ISUAL Orbit View Tradeoff

by M.Lampton UCB SSL

email: mlampton@SSL.berkeley.edu

I have computed a measure of the scientific return from the ISUAL limb-viewing instruments, when affixed to the ROCSAT-2 spacecraft in three alternative viewing angles. Briefly, ROCSAT-2 is three-axis stabilized with respect to the local horizon, and flies in a circular orbit of 891 km altitude. Its 97 degree inclination gives it a sun synchronous precession rate, and the launch time will be chosen to position the ascending node at local solar time equal to 22:00, or equivalently the node is 150 degrees east of the noon meridian. When viewing the 60km altitude limb, the nadir angle of the view direction is 63 degrees.

At this nadir angle, three alternative viewing azimuths were chosen for the computations that I report here: DUSK viewing the limb westward at night; TRACK viewing the limb along the orbit track either northward or southward; and DAWN viewing the limb eastward at night.

The attached figure shows the surface of the earth in local solar time, plotted for times near the summer solstice when the solar declination is +23.5 degrees.
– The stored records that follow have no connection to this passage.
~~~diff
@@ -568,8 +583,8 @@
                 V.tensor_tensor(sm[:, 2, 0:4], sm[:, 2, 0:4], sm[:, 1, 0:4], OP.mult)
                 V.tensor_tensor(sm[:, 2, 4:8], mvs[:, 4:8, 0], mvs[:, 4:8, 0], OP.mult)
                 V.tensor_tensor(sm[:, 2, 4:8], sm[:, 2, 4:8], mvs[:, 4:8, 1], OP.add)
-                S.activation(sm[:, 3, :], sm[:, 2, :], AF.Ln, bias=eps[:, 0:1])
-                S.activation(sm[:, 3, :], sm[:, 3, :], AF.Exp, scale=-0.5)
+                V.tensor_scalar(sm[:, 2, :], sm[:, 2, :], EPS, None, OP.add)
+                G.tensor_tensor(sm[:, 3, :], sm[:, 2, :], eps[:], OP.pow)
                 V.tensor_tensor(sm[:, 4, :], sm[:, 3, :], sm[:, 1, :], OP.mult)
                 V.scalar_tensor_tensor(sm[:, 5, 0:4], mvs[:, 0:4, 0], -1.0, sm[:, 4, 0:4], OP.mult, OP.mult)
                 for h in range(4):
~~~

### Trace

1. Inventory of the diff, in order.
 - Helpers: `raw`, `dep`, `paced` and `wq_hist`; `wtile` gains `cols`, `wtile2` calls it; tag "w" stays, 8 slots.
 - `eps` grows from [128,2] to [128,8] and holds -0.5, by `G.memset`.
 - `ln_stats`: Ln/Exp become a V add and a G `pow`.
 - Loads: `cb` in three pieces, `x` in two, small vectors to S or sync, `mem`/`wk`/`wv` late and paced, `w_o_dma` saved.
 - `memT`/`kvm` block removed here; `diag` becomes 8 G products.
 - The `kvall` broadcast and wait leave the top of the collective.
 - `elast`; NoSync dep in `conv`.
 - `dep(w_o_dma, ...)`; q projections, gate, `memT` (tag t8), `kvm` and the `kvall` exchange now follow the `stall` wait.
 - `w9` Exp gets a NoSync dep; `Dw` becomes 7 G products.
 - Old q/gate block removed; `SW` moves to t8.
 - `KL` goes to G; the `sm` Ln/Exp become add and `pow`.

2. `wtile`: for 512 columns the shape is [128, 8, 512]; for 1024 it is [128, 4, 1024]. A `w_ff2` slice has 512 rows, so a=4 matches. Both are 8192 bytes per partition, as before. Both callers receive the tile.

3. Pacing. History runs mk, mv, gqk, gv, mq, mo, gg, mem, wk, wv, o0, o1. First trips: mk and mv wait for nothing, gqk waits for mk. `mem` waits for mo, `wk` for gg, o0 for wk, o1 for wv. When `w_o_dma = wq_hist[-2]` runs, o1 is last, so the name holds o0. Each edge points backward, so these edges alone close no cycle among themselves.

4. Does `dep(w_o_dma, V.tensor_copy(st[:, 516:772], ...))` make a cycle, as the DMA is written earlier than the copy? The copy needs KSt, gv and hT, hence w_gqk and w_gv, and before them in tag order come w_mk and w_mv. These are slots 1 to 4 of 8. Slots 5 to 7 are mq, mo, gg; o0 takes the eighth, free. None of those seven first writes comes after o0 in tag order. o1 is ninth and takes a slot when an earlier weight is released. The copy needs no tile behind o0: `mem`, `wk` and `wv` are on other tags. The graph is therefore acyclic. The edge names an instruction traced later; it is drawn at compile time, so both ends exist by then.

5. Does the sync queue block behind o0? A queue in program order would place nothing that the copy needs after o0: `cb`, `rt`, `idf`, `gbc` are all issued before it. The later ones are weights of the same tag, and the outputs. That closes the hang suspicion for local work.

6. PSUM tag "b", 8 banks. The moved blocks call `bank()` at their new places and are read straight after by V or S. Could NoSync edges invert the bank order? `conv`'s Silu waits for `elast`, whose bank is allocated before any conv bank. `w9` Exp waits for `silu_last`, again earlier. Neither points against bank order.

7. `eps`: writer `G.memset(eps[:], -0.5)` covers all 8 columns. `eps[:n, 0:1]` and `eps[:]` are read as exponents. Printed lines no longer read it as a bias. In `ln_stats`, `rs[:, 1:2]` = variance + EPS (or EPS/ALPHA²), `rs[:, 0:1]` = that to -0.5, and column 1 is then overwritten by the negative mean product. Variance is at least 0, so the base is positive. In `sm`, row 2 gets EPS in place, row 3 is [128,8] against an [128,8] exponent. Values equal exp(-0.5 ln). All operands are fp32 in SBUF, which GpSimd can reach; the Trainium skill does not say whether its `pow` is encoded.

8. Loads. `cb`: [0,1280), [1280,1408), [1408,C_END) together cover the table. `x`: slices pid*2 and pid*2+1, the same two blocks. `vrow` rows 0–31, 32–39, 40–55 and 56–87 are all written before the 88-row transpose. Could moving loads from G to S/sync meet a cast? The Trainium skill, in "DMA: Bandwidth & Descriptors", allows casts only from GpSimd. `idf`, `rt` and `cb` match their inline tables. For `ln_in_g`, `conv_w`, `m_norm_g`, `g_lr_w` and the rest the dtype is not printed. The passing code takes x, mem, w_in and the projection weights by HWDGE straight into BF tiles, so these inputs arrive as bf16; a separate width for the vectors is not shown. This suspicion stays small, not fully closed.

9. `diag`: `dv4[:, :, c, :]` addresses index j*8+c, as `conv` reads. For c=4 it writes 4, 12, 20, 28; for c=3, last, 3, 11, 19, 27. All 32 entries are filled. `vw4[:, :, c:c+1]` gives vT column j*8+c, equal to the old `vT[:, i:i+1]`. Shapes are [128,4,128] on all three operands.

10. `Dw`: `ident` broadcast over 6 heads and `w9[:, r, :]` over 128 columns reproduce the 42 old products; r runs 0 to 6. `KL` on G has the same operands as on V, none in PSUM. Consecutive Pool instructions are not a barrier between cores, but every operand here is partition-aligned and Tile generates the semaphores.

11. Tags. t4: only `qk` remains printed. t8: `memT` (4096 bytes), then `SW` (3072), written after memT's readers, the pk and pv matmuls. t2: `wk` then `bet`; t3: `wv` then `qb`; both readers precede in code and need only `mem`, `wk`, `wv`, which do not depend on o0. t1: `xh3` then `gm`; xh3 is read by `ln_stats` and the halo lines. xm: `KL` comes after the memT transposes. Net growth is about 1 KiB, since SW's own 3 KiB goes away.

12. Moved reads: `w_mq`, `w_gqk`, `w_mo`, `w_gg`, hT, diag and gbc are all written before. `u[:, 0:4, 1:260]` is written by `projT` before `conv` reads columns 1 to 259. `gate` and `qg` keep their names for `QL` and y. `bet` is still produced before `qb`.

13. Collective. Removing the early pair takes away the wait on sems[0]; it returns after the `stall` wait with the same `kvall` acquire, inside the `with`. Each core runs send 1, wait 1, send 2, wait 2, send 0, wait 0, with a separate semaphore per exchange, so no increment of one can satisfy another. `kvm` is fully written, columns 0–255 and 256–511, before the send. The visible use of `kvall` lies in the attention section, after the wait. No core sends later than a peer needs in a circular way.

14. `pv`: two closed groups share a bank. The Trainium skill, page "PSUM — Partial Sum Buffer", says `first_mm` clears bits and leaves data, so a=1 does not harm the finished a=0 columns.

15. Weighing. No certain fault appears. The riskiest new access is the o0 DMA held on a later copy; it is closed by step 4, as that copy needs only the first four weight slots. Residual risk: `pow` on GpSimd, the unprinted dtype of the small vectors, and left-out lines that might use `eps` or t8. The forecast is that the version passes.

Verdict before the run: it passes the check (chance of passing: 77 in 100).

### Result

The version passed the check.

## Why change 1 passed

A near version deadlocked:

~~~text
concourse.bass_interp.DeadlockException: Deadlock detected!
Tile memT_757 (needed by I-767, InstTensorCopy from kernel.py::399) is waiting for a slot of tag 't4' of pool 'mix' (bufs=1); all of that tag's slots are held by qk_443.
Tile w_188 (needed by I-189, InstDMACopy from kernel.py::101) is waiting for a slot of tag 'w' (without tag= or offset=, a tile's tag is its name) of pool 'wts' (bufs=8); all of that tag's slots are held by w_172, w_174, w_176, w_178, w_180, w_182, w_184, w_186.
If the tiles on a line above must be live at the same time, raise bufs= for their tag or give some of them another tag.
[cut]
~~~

The coordinates are geographic latitude and longitude measured from the noon meridian. The white region is terrestrial daytime or twilight and is not suited for sensitive lightning detection or sprite monitoring. The gray region is terrestrial nighttime, defined by the criterion that the solar zenith angle is greater than 104 degrees; that is, the sun is more than 14 degrees below the horizontal defined at the 60km altitude level at the target position.

Of particular interest are the target tracks for the ISUAL sprite viewer, for the three mounting angles described above. DUSK is the track centered on the left or dusk portion of the figure. DAWN is the track centered on the right portion. TRACK is the sinuous great-circle track that spans the whole range of longitudes. The DUSK and DAWN tracks are separated in space from TRACK by a distance determined by the nadir angle of the limb.

The most scientifically productive portion of each orbit is when the view target lies in the latitude zone -45 < lat <+45, because in this zone the tropospheric electical activity is greatest. I have integrated the amount of viewing time per orbit for the three viewing angles, imposing this latitude constraint and also the constraint that the viewing target limb point must lie in darkness, SZA>104. The results are:

DUSK: 1155 sec/orbit

TRACK: 1365 sec/orbit

DAWN: 1695 sec/orbit

Of these there is a slight advantage of viewing the dusk direction, since thunderstorms are more frequent at dusk than closer to local midnight where the other views are concentrated. That effect is offset, however, by the somewhat shorter night observing time available on the dusk side of ROCSAT-2. There is a strong advantage (not shown by these computations) that TRACK viewing affords, namely the ability to view phenomena from a range of elevation angles thereby providing a statistical means of quantifying the otherwise indeterminate depth coordinate.